Les travaux de Garfield et de LaBerge ont abouti à des constatations surprenantes concernant les personnes qu'ils ont entraînées au rêve lucide. Ils ont observé que cette aptitude pouvait opérer d'étonnantes métamorphoses dans le comportement et les capacités, ainsi qu'au niveau de l'équilibre et de la force de la personnalité lors de l'état de veille. Ainsi, des personnes qui ont appris à devenir lucide en rêve ont pu y trouver des avantages considérables.
L'entraînement pour parvenir à acquérir la technique du rêve lucide nécessite de la persévérance et de la patience, mais ce que l'on obtient alors en vaut largement la peine. Ce n'est pas pour rien si Garfield, Stewart et LaBerge ont développé une approche psychothérapeutique par le rêve lucide : en effet, le pouvoir de guérison psychique semble en être énorme. Et cela semble évident puisque dans le rêve (lucide ou non), on serait en prise directe avec les « banques de données » inconscientes et avec l'inconscient lui-même - justement là où se trouvent les blocages.
Dans le rêve lucide, le rêveur peut prendre le contrôle de ce qui se passe.

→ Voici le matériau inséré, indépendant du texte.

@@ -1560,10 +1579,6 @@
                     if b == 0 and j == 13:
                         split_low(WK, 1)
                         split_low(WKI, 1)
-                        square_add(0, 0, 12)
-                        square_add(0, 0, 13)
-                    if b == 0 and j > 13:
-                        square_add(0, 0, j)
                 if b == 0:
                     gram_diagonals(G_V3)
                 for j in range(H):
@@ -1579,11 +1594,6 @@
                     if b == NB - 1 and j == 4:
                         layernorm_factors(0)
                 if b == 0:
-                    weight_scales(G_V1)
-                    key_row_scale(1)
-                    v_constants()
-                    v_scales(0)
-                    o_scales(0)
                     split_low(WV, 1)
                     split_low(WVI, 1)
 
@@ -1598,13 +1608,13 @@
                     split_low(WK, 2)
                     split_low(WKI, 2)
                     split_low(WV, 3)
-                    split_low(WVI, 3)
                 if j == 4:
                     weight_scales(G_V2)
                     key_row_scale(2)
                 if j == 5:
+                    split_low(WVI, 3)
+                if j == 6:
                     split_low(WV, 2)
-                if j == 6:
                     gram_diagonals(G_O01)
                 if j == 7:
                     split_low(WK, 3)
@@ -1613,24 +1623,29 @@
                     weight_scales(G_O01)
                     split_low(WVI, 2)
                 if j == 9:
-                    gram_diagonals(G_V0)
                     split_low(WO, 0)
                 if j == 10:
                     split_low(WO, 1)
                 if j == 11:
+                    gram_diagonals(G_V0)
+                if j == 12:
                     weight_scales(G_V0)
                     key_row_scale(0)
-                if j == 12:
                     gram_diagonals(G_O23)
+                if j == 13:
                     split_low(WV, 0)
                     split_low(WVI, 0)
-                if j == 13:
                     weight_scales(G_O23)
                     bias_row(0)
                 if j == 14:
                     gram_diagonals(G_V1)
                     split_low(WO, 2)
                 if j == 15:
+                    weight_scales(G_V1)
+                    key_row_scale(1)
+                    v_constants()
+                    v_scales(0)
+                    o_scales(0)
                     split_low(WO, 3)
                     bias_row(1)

C'est lui qui décide - quand il en a une excellente maîtrise - de ce qu'il veut vivre, expérimenter, trouver, changer, guérir, rencontrer... C'est lui qui imprime ses choix - et non plus ses résistances, ses peurs et ses angoisses ; c'est lui qui s'implique, veut, ordonne et obtient. Pendant que son corps dort et se repose, le mental est conscient et actif, opérationnel et déterminé, il explore et il apprend.
Voici, d'après les conclusions des principaux spécialistes de la question (LaBerge, Garfield, Green), les bienfaits que l'on peut obtenir de l'apprentissage de cet ENOC qu'est le rêve lucide :

- élimination des blocages, des peurs et des angoisses
En utilisant le rêve lucide comme une sorte de simulateur, c'est-à-dire en faisant face à ses peurs et ses angoisses mis en situation pendant le rêve lucide, on peut s'en guérir. Dans des rêves angoissants, des cauchemars, le fait de faire face au danger en devenant lucide permet de réduire considérablement la fréquence de ces mauvais rêves jusqu'à ne plus en faire. Cette action en rêve a ensuite une répercussion bénéfique sur la vie diurne.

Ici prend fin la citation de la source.